After a year-long pause, GSV Ventures looks to invest in Indian edtechs in 2025

Deborah Quazzo, managing partner, GSV Ventures.
Deborah Quazzo, managing partner, GSV Ventures.

Summary

The venture capital firm is in the later stages of inking two deals, with one in the Indian edtech space slated to be announced for 2025. 

MUMBAI : After staying away from Indian edtech startups for a year, GSV Ventures is warming up to the Indian market again, according to Deborah Quazzo, managing partner of the US-based venture capital firm.

GSV Ventures, which invests solely in edtech companies worldwide, is set to ink two new deals, including one in India, which is expected to be announced in 2025, Quazzo told Mint.

Despite a positive outlook for the Indian market, the venture capital firm refrained from making any new investments in Indian edtechs during 2024, limiting its activity to a follow-on investment in Physics Wallah.

It had invested about $90 million in over 10 Indian startups, including Physics Wallah, Classplus, Lead and AdmitKard, till February 2023, Mint reported earlier.

Also Read: Physics Wallah ropes in Hornbill Capital for a lesson in IPOs

To be sure, India’s edtech sector has faced two challenging years, marked by dwindling investor confidence as post-pandemic demand for online learning faded, mounting losses from aggressive growth strategies, and the downfall of the industry giant Byju’s.

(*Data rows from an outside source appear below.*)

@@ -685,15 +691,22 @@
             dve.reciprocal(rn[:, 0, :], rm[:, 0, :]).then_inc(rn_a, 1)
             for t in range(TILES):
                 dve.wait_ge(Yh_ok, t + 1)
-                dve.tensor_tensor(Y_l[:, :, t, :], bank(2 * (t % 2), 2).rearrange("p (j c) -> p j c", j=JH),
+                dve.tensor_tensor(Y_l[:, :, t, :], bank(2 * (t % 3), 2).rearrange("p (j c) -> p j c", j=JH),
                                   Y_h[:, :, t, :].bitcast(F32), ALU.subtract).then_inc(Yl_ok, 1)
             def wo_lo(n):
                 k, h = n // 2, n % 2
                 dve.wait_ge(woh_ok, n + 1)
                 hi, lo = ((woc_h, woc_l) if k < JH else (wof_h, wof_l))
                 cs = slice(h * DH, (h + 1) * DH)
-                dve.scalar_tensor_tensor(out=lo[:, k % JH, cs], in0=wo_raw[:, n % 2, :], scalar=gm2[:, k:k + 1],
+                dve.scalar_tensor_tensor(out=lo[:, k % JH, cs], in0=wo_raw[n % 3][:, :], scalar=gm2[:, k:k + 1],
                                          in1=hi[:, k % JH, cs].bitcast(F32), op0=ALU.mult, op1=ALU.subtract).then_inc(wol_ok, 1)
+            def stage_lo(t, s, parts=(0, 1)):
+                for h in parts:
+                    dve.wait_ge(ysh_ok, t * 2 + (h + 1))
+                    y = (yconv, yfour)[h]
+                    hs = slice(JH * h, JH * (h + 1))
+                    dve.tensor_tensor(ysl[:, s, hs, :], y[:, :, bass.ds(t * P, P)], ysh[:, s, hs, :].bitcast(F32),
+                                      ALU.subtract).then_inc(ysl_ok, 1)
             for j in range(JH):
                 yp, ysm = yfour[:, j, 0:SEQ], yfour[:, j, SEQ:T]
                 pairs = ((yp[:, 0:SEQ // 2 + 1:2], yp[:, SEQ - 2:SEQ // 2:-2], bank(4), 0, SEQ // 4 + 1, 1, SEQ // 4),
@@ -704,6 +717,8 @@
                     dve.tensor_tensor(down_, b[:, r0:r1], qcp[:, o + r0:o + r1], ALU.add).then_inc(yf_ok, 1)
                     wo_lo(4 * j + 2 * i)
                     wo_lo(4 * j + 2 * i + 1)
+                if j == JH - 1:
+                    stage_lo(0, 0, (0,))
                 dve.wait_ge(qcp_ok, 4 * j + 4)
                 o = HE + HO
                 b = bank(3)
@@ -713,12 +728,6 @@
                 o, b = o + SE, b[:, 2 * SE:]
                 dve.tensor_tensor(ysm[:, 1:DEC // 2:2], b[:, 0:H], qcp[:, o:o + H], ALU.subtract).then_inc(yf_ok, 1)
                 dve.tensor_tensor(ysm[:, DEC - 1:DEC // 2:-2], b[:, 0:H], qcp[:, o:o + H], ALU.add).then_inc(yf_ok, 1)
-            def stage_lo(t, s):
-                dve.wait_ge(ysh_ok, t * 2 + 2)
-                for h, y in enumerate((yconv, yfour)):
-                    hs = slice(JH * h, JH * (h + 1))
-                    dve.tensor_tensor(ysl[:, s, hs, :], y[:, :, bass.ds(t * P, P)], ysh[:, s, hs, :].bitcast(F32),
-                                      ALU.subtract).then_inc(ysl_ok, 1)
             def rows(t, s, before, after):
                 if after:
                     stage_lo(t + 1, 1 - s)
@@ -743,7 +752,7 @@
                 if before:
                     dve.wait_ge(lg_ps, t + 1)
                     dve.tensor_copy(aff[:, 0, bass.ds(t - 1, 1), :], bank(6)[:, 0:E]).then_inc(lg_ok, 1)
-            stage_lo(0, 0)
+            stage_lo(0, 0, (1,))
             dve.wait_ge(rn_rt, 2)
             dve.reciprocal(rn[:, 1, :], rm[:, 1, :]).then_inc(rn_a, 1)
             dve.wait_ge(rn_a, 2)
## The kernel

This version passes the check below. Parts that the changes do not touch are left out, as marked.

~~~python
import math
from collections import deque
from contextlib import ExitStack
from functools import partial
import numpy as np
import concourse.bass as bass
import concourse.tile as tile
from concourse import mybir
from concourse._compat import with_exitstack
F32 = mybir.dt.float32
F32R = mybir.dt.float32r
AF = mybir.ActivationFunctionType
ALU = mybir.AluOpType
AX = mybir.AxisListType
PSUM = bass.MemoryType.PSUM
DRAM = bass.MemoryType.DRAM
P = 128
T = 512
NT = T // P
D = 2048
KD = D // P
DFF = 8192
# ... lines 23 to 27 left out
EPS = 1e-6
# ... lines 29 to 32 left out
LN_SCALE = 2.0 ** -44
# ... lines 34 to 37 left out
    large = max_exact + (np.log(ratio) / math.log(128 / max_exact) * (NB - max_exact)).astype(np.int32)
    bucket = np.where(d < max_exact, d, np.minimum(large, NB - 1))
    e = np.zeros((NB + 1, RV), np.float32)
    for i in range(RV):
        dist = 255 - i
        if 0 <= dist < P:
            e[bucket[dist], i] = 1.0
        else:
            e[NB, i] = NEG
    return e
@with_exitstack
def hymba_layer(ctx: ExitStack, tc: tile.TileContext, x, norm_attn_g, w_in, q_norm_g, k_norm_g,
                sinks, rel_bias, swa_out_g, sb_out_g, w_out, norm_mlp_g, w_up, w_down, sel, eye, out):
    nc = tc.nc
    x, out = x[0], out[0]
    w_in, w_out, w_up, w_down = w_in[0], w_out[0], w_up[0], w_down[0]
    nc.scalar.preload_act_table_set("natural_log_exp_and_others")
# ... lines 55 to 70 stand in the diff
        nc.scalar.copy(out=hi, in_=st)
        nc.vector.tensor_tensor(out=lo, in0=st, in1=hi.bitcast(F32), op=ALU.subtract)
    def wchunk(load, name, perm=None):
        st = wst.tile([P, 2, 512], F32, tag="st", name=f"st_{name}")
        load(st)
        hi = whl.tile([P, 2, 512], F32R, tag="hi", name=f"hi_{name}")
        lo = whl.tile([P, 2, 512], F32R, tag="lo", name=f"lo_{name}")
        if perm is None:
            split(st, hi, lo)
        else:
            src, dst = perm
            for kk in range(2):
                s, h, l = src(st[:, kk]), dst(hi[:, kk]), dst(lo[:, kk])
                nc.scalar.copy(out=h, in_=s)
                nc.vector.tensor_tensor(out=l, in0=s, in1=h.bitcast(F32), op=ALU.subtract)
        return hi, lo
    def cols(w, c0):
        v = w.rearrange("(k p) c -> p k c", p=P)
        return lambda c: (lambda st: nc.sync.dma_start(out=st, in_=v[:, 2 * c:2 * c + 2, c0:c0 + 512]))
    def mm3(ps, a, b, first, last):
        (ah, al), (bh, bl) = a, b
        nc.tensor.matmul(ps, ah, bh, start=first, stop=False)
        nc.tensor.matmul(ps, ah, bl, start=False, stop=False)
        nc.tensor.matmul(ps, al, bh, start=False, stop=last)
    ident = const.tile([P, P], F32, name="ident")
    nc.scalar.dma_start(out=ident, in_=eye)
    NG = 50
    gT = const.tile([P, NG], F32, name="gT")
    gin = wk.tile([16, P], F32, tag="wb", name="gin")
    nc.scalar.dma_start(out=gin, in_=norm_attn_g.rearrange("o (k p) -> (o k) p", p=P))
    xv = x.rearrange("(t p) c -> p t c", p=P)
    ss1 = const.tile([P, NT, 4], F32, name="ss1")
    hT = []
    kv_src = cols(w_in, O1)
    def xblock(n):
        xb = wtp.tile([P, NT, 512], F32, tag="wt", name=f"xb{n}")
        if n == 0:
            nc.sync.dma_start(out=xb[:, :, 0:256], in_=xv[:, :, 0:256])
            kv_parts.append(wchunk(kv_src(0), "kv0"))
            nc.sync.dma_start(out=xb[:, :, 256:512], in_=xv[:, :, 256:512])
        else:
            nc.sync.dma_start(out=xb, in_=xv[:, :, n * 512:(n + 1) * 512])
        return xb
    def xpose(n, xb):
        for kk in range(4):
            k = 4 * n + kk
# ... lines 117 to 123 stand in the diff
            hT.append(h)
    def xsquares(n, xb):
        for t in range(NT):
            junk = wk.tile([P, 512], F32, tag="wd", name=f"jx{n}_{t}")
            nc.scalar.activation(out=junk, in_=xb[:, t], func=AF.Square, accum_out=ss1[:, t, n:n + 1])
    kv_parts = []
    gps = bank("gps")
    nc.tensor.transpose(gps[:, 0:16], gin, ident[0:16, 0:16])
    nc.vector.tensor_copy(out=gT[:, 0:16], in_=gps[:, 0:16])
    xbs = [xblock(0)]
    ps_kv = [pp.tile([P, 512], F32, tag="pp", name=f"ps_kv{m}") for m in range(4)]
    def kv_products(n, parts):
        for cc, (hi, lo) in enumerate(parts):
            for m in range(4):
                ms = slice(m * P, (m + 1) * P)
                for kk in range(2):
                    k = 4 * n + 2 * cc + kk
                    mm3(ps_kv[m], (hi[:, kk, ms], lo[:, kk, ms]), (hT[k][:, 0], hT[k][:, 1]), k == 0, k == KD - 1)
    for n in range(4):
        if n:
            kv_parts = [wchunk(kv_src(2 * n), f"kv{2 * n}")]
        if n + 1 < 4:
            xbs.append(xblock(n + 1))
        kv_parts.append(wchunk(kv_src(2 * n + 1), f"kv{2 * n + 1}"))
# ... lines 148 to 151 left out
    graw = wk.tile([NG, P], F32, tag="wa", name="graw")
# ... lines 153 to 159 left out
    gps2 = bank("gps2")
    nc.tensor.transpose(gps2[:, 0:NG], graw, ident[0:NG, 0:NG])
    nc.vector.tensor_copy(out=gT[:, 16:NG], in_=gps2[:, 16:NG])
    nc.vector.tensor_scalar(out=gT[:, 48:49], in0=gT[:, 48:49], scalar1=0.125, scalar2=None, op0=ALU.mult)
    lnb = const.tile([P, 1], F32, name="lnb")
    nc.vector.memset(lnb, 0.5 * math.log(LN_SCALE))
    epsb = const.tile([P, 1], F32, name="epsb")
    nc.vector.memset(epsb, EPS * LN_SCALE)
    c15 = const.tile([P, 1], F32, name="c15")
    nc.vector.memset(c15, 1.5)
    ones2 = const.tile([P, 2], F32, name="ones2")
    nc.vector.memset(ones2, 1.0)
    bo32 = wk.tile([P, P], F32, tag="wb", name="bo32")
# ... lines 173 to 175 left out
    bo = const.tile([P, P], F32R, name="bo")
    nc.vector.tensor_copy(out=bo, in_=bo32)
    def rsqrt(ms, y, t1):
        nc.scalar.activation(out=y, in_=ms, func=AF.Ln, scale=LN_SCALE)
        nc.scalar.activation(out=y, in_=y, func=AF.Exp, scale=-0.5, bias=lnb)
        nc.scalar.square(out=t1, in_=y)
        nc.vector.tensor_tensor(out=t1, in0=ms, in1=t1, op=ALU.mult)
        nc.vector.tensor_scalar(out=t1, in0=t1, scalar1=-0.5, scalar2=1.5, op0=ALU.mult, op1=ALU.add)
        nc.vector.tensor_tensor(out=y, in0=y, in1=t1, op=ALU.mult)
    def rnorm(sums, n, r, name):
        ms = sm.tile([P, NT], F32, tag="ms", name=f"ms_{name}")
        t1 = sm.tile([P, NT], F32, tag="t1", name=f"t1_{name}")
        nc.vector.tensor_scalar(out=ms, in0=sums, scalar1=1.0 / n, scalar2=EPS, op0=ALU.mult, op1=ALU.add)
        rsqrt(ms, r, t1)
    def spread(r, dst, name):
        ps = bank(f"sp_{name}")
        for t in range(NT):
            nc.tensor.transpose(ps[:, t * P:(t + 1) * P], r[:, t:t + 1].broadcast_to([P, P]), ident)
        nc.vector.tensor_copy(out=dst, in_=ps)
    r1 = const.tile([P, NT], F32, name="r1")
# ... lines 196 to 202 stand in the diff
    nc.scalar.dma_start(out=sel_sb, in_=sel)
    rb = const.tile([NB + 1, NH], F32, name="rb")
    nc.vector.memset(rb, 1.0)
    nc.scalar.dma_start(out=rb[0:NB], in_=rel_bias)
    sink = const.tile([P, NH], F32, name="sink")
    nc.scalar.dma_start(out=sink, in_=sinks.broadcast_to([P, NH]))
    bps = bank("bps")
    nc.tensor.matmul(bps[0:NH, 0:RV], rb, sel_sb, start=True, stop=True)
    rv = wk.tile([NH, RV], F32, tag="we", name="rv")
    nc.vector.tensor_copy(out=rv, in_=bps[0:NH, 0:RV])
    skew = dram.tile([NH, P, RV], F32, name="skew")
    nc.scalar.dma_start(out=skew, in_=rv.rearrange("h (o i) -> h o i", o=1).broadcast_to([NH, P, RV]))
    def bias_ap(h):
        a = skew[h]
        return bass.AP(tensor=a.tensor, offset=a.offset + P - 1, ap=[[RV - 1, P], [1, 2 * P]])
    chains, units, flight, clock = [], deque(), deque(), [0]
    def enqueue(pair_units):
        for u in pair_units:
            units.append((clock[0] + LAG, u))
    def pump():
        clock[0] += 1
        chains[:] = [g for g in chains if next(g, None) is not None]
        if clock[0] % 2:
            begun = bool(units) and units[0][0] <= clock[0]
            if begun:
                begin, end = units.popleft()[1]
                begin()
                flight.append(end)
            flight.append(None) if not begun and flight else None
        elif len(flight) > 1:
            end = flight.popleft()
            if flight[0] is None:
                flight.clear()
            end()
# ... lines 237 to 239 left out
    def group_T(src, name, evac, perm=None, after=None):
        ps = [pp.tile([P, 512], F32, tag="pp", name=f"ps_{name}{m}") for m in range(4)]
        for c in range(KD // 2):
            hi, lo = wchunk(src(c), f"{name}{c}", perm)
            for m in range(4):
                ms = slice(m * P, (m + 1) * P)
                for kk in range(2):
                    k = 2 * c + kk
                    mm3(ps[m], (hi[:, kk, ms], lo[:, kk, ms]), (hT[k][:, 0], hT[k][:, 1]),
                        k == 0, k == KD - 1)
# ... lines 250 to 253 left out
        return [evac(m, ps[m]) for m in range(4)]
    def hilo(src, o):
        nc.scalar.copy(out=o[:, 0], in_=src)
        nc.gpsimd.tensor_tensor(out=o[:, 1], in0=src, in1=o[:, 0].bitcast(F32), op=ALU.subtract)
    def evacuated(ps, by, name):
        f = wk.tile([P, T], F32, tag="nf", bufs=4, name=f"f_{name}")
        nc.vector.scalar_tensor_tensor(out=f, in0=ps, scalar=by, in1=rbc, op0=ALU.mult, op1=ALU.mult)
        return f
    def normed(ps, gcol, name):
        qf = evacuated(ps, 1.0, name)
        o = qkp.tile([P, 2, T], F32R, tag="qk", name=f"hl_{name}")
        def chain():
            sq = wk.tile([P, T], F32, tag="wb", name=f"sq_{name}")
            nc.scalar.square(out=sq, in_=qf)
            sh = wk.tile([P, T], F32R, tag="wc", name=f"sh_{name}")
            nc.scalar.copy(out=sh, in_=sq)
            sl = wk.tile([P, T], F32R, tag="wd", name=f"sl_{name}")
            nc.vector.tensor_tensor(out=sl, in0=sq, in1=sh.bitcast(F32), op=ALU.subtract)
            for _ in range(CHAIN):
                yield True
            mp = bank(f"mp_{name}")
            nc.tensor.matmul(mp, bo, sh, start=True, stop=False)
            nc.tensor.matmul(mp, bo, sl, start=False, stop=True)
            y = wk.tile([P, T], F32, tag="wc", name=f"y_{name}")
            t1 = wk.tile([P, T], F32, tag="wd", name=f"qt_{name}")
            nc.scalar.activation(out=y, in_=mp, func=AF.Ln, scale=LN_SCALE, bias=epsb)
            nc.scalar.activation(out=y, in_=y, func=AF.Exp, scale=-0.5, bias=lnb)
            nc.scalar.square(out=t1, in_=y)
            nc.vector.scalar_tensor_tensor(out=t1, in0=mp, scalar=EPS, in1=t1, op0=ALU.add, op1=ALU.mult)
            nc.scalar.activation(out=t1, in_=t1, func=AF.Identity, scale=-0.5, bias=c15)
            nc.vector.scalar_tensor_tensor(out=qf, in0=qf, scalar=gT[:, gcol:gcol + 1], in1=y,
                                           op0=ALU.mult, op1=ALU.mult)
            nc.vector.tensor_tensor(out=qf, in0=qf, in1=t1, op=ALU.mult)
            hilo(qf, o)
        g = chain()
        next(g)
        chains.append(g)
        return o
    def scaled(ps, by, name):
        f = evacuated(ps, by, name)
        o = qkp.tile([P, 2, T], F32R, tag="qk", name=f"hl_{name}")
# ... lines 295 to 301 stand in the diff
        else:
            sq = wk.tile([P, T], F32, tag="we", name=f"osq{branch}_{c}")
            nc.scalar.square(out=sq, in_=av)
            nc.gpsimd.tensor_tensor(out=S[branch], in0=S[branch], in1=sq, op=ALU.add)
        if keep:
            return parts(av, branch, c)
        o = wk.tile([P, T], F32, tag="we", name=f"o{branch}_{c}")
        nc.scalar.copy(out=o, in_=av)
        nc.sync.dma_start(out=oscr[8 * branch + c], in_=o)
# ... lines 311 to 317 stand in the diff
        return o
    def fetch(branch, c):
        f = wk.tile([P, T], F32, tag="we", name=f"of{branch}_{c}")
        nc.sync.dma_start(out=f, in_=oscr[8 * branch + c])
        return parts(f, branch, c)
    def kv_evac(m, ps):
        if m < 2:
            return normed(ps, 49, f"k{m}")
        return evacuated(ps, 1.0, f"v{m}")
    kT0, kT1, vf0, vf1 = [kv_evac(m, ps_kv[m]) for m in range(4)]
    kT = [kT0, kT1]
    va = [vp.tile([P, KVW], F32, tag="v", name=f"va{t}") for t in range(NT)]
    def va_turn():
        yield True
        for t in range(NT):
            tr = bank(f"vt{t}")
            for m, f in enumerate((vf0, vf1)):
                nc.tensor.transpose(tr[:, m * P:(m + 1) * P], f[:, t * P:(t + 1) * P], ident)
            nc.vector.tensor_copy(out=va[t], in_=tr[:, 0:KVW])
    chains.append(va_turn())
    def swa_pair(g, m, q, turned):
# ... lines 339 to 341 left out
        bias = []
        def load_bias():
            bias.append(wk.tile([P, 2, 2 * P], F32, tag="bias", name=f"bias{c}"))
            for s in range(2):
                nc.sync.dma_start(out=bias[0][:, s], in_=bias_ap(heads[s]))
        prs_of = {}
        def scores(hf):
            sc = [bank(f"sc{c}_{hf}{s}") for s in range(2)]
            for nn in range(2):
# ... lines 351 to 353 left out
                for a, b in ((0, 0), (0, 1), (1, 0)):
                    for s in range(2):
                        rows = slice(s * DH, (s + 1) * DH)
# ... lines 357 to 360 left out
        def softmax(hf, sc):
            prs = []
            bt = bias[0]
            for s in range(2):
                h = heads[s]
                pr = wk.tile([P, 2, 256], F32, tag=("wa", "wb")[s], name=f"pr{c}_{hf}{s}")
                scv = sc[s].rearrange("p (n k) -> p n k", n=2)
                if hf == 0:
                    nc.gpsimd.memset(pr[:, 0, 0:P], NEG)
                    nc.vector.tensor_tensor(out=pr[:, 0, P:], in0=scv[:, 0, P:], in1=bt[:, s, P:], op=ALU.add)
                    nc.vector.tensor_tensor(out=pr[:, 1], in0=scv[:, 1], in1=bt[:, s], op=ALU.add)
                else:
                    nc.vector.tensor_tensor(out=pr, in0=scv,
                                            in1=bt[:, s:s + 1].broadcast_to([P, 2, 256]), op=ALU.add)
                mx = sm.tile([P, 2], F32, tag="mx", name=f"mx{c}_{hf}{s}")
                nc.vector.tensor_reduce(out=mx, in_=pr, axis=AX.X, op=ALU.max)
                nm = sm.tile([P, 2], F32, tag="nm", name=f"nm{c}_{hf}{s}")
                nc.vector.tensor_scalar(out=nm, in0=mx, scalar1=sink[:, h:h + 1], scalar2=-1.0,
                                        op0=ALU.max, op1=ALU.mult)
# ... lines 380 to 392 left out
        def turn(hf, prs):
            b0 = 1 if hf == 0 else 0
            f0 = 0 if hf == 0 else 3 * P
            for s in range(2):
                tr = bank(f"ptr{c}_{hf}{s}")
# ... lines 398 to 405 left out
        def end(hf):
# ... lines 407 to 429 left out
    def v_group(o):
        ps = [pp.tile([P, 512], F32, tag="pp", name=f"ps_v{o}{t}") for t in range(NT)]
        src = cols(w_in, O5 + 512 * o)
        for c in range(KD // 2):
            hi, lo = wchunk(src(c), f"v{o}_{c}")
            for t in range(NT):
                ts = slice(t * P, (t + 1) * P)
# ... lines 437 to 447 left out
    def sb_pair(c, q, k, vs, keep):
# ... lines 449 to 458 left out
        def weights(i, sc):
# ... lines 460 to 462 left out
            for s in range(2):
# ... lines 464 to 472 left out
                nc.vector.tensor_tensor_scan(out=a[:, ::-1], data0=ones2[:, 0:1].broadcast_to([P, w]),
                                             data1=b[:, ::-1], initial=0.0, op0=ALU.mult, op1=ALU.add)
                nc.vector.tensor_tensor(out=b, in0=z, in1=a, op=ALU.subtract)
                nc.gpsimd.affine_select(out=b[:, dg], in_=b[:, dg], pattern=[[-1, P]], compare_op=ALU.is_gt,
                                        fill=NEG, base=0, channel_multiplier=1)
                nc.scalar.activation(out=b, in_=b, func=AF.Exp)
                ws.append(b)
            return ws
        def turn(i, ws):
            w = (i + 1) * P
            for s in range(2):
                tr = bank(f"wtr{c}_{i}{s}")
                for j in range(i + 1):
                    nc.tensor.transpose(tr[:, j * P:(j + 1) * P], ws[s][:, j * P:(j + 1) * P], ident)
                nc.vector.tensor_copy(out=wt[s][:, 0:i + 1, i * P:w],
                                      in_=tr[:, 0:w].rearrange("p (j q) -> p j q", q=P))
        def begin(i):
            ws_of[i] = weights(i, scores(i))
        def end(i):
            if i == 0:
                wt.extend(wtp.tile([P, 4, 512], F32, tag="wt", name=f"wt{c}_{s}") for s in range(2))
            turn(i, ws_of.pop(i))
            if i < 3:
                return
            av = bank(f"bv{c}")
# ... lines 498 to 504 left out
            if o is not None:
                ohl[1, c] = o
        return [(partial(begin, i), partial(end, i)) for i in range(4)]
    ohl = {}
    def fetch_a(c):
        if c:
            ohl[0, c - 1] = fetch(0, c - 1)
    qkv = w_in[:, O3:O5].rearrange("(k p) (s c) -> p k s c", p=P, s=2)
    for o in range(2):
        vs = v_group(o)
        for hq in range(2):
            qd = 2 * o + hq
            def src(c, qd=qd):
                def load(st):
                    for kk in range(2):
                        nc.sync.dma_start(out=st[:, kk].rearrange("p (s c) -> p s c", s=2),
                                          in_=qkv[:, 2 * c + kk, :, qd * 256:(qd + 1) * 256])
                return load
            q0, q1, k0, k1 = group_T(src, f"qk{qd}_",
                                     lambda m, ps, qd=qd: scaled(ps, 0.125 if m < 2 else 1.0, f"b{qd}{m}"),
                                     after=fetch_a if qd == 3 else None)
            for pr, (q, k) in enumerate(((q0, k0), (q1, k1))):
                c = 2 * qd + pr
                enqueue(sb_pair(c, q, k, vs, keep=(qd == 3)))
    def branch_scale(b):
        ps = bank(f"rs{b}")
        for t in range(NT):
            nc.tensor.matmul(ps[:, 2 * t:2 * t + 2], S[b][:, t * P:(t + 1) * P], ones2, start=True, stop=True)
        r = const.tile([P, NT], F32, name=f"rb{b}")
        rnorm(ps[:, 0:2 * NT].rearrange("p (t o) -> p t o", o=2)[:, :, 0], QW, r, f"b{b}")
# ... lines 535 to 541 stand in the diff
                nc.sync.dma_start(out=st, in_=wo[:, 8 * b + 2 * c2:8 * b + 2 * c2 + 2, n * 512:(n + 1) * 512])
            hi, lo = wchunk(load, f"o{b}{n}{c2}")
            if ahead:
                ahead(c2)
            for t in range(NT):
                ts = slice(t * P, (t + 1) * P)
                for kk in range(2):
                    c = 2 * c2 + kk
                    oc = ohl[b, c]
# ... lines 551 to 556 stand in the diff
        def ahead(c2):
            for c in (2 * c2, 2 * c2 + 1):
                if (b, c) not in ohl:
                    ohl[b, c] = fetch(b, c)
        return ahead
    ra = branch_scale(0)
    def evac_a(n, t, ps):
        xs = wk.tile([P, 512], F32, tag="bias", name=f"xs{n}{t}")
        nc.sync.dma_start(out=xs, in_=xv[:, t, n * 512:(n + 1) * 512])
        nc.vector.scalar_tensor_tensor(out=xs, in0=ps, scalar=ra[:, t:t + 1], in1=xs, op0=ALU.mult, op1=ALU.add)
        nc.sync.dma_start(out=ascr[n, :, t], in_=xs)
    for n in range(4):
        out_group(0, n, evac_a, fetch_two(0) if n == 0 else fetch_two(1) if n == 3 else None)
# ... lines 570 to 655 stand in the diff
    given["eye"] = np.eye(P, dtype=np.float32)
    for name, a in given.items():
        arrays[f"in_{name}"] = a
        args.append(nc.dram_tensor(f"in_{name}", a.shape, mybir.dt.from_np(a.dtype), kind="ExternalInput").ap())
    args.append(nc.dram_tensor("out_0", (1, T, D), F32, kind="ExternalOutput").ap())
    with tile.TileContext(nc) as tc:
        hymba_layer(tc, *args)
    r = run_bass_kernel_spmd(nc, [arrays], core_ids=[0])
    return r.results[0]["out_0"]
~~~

Meanwhile, the global edtech investor, managing assets worth $800 million, including a stake in Coursera, continued investing in US-based edtech companies such as Leland, Uplimit, and Doowii, among others, during the year. 

Renewed interest

However, Quazzo indicated a broader resurgence of investor activity in the Indian edtech sector in 2025. The expectation that Physics Wallah's public listing in 2025 will potentially pave the way for significant liquidity next year has spurred a renewed interest in the Indian market.

“Unlike the US market, which has become a market where only very big companies can go public, in India, the market is very receptive to solid companies that don't have to be multi-billion dollars," she said.

For Indian public markets, growth, profitability, sound fundamentals, and strong governance are important for a public listing, Quazzo added.

Also Read: Indian edtech startups niche down into nursing, allied healthcare upskilling

Mint reported in October that several venture capital firms are encouraging some of their trophy assets—even early- or mid-stage startups—to go public. “It's going to be a very attractive option for edtech companies," Quazzo said. 

She expects their three to four portfolio companies to plan for a public listing in the next 24 to 36 months.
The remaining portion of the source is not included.